Nelsinho de Tal, menor, treze anos, estudante, na noite de vinte e três, conversando debaixo da Ponte Preta com seu primo Sílvio e dois rapazes, deparou três soldados e um paisano atacando uma negrinha, a qual foi atirada ao chão, em seguida, desfrutada pelo civil e, por causa dos gritos, tinha um casaco na cabeça. Ele chegou-se meio desconfiado. Depois do paisano, a vez dos três soldados e, afinal, a de Nelsinho, seguido de Antônio.

Acabada a brincadeira, voltavam satisfeitos para casa, foram presos e conduzidos à delegacia. Nelsinho se confessa contrariado, atribuindo sua atitude à pouca idade que tem, ações como a que praticou apenas servem para estragar o futuro de um jovem.

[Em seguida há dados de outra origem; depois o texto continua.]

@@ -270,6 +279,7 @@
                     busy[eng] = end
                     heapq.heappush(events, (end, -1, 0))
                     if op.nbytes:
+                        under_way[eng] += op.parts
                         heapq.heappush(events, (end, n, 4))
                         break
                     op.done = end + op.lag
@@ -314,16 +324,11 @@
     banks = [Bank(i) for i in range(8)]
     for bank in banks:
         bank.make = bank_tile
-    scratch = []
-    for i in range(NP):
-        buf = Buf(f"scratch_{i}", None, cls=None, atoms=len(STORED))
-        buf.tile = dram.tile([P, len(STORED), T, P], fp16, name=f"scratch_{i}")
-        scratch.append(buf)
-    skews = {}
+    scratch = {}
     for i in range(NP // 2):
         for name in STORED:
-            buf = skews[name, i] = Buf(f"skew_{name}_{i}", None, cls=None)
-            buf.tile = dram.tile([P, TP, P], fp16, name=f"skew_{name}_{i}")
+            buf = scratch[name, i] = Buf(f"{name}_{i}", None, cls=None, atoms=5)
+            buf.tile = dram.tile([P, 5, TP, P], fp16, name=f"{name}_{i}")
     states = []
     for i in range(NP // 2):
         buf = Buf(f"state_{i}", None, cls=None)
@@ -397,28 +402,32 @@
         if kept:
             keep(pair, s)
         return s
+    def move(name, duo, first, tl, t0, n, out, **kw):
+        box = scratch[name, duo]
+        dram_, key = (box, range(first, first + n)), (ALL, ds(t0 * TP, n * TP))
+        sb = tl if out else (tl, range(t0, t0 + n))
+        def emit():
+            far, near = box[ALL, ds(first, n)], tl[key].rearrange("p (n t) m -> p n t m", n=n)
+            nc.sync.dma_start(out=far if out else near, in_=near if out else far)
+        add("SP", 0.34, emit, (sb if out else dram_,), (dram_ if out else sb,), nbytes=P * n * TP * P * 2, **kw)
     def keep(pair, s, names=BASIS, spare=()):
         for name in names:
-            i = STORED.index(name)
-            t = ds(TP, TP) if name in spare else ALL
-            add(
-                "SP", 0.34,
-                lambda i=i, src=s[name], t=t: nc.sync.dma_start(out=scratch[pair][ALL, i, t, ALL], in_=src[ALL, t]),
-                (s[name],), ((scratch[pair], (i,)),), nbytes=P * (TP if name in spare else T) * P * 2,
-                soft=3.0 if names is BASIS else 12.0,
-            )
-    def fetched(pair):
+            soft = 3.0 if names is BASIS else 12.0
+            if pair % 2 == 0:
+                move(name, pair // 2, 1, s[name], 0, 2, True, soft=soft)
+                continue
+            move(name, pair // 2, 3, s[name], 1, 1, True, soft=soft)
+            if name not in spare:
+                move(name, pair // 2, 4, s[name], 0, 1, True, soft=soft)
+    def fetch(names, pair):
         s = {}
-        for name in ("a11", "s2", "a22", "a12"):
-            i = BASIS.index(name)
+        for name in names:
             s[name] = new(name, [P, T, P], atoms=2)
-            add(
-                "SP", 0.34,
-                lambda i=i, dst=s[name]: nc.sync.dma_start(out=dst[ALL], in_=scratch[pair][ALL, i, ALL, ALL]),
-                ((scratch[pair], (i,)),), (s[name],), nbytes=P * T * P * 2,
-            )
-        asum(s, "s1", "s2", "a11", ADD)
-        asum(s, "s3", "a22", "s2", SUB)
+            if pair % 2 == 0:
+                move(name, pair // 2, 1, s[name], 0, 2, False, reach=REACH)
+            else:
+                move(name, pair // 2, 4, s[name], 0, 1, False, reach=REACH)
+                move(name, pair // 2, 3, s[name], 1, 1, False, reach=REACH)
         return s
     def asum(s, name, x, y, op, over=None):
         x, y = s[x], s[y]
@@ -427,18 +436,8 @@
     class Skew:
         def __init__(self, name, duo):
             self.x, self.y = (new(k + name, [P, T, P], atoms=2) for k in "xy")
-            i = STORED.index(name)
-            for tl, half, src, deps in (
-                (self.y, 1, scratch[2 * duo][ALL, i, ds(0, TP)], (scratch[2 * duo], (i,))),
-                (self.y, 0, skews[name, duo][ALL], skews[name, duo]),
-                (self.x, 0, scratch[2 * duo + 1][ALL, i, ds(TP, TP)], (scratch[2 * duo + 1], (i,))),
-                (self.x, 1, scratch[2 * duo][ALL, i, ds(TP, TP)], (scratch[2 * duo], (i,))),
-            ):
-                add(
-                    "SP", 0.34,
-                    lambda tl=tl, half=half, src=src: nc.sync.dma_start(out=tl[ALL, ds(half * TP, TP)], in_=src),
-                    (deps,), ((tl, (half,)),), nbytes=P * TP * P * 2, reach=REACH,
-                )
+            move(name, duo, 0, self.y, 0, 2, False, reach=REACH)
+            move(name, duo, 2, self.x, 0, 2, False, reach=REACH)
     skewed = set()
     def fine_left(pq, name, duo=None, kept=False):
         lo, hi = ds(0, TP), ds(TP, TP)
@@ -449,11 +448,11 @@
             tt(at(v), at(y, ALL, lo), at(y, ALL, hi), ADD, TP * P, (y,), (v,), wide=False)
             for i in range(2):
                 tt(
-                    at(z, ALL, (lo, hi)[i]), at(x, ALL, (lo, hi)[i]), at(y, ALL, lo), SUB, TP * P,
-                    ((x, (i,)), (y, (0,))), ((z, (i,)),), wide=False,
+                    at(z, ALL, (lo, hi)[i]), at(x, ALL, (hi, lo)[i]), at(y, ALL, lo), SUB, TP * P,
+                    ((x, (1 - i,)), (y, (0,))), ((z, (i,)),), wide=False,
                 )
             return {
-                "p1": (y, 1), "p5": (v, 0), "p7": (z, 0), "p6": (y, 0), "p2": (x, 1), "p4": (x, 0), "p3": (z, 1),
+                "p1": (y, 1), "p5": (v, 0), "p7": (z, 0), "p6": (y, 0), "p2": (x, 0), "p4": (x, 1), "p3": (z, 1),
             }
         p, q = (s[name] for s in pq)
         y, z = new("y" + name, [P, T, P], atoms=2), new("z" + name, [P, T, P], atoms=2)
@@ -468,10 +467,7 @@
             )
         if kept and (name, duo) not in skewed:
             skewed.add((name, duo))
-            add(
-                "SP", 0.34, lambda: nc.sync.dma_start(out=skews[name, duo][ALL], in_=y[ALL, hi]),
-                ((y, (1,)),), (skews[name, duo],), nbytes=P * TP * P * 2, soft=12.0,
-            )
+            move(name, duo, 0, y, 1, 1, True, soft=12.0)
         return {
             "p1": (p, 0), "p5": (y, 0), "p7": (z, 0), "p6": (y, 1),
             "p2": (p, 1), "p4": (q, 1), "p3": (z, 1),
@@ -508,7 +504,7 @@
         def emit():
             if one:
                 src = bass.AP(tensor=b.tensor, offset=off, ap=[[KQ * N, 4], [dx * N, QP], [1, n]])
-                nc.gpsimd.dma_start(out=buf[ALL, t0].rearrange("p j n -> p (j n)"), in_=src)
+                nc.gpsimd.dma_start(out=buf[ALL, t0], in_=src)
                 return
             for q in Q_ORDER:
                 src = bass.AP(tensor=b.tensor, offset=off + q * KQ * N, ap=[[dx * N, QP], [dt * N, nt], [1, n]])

Alfredo de Tal, vinte anos, solteiro, soldado, achava-se à noite debaixo da Ponte Preta, na companhia dos colegas Pereira e Durval. Após algum tempo, Durval abordou uma menina, com quem se dirigiu ao mato próximo. Logo Alfredo e Pereira seguiram o companheiro e, um depois do outro, desfrutaram a rapariga. Prestes a partirem, um indivíduo se apresentou como guardião da estrada e, em troca do silêncio, exigiu que segurassem a moça. Então a arrastaram para lugar escondido, onde ninguém escutasse os gritos. Chegaram dois rapazes, um deles de treze anos e, ajudados por todos, se aproveitaram da negrinha. Como era tarde, Alfredo retirou-se com os colegas para o quartel. Só na manhã seguinte soube da confusão, em vista da ordem para comparecer à delegacia.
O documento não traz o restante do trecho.